The emerald green, downy covered leaves of the Gan Lu he had added to a glass swirled like a blizzard as he poured hot water over. The leaves sprung to life, turning a brilliant bright green color. The glass smelled unmistakably sweet and toasted, you might suspect rice was being cooked.
This fragrance is the result of the hand made element of the Gan Lu processing, Nie explained to us.
The leaves are toasted over a flame in a large wicker plate by hand, lending the aroma of toasted rice to the Gan Lu.
This smell can actually be removed by baking the leaves two or three times, but this is usually skipped, as the toasted rice smell is the only indication that the tea has been hand processed.
If you have a trusted manufacturer, you can request to have the Gan Lu thrice baked and taste an exquisitely delicate green tea. Us? We love the toasted sweet rice.
I forgot to mention the other tea we tried with Nie, Mao Feng. While less in price and rarity than Gan Lu, and processed by a machine, we were blown away by the taste: Christmas!
It had a nutty, spicy, cinnamon aroma and prickly yet smooth taste that brought a bright cheeriness "of the season."

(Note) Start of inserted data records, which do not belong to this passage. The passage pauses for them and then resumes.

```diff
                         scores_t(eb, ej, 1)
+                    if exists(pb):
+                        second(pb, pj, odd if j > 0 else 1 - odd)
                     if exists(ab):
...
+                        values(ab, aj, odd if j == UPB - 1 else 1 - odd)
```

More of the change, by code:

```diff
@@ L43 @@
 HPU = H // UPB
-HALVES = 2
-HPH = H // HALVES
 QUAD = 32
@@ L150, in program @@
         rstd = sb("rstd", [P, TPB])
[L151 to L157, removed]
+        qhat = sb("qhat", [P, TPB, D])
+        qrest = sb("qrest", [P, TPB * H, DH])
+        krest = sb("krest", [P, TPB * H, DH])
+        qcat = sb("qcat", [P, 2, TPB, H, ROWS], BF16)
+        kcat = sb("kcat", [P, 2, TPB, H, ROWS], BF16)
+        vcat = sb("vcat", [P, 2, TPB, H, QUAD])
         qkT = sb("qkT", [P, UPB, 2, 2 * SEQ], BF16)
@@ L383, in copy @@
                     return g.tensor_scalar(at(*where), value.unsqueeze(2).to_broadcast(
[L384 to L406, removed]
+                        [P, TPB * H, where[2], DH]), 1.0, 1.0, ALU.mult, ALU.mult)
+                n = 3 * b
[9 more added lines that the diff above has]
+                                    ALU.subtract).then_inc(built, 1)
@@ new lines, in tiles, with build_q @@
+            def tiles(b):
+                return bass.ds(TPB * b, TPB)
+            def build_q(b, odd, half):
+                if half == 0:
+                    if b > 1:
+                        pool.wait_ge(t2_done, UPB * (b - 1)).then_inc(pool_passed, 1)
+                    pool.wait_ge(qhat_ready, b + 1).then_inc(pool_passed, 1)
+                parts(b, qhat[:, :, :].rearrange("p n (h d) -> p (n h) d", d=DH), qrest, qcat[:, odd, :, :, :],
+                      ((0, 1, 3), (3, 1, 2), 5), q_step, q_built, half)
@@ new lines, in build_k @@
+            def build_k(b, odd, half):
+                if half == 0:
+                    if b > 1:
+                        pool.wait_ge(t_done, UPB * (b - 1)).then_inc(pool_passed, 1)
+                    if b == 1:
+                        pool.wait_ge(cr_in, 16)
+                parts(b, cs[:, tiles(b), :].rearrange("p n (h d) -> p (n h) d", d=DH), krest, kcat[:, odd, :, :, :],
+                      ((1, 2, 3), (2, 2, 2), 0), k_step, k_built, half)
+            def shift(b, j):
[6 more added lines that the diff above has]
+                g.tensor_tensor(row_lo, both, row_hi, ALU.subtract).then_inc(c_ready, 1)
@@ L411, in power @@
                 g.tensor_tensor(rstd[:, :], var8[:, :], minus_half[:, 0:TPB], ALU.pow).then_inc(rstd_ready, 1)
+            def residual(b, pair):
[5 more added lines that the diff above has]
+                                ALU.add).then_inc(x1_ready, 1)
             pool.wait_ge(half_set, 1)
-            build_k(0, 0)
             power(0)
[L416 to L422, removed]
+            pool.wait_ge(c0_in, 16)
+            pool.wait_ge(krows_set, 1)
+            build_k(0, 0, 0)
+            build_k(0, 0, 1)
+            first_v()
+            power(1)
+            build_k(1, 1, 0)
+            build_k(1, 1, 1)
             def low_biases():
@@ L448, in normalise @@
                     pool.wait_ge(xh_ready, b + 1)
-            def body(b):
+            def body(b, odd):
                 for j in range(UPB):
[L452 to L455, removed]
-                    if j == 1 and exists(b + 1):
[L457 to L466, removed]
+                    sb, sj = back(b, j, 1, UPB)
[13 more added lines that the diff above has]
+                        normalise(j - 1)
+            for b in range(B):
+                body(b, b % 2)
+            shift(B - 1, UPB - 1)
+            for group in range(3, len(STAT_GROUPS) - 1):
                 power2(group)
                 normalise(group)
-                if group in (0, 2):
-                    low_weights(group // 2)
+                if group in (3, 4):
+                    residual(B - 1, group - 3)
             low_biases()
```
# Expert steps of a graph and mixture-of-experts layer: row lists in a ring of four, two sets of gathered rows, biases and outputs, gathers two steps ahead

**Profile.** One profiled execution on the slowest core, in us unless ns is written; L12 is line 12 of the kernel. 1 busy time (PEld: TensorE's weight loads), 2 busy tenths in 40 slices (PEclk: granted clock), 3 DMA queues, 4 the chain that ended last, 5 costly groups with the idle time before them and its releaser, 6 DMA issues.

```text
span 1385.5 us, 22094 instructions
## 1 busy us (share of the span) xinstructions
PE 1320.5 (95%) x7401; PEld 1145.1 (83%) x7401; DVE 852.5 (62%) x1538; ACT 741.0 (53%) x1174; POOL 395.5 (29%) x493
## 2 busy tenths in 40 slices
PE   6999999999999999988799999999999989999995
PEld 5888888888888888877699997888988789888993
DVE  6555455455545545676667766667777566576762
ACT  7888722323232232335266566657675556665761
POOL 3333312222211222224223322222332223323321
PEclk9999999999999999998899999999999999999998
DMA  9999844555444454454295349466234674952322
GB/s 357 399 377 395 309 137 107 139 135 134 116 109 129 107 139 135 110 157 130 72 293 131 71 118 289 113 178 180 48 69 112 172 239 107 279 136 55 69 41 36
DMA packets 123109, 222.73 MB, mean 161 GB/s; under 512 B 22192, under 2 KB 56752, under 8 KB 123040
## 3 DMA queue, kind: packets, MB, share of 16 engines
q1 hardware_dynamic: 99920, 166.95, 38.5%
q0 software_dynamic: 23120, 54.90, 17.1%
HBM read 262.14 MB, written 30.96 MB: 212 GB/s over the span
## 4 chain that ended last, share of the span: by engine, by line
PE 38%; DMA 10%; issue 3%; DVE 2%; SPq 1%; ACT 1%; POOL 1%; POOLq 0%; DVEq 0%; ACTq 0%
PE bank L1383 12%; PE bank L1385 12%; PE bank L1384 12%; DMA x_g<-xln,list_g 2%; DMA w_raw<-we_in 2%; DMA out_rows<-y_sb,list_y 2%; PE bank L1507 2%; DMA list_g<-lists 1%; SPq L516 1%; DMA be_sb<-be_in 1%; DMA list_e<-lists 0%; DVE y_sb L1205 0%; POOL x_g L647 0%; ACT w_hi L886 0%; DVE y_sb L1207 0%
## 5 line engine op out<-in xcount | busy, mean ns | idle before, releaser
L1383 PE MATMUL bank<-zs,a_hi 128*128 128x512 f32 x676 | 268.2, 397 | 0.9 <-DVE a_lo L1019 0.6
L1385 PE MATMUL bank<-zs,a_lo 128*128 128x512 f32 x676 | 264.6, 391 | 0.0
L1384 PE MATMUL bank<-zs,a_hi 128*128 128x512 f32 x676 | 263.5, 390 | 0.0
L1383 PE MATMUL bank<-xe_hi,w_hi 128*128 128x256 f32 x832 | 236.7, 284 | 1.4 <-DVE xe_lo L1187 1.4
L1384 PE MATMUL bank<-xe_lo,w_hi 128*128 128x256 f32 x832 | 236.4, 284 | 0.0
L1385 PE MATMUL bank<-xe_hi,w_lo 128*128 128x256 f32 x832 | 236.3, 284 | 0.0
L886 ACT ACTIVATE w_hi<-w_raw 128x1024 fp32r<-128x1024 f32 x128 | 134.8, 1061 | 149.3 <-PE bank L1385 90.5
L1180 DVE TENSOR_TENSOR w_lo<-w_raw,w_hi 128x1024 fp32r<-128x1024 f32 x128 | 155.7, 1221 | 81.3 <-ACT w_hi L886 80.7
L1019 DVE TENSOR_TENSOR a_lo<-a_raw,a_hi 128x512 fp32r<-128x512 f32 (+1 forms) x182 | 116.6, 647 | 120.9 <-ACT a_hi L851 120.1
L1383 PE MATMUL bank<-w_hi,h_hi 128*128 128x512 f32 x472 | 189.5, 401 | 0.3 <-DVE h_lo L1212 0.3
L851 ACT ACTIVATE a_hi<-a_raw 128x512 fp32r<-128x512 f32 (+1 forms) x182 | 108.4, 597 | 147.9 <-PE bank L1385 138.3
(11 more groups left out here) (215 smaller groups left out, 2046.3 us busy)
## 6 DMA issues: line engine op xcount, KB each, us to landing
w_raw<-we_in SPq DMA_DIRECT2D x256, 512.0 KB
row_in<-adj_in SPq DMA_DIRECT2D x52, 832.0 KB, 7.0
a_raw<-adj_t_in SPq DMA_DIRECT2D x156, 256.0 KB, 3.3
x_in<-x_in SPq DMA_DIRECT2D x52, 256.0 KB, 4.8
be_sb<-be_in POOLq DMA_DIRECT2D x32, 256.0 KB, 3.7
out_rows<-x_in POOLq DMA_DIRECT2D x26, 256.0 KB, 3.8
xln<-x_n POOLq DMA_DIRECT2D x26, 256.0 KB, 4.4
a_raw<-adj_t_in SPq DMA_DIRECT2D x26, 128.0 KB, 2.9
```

In addition to the Mao Feng and Gan Lu, two other teas are produced on Mengding mountain, both yellow teas.
Mengding Huangya and the highly prized and difficult to attain Mengding Shihua. We're hoping to get our hands on some 2018 Shihua when the season rolls around, but here's a good article about what makes Shihua so unique.
A Successful Chinese Tea Sourcing Mission
Our time on Mengding mountain was drawing to a close. We picked up a very limited batch of 2017 Mengding Gan Lu and 2017 Mengding Mao Feng to bring back with us to America.
The Gan Lu has a bright character, and very well represents the region. The Mao Feng is utterly delightful - you don't want to miss out on it.
We'll be visiting the remote Mengding mountain again in the future, but for now we'll have our tea to give us quite reminders.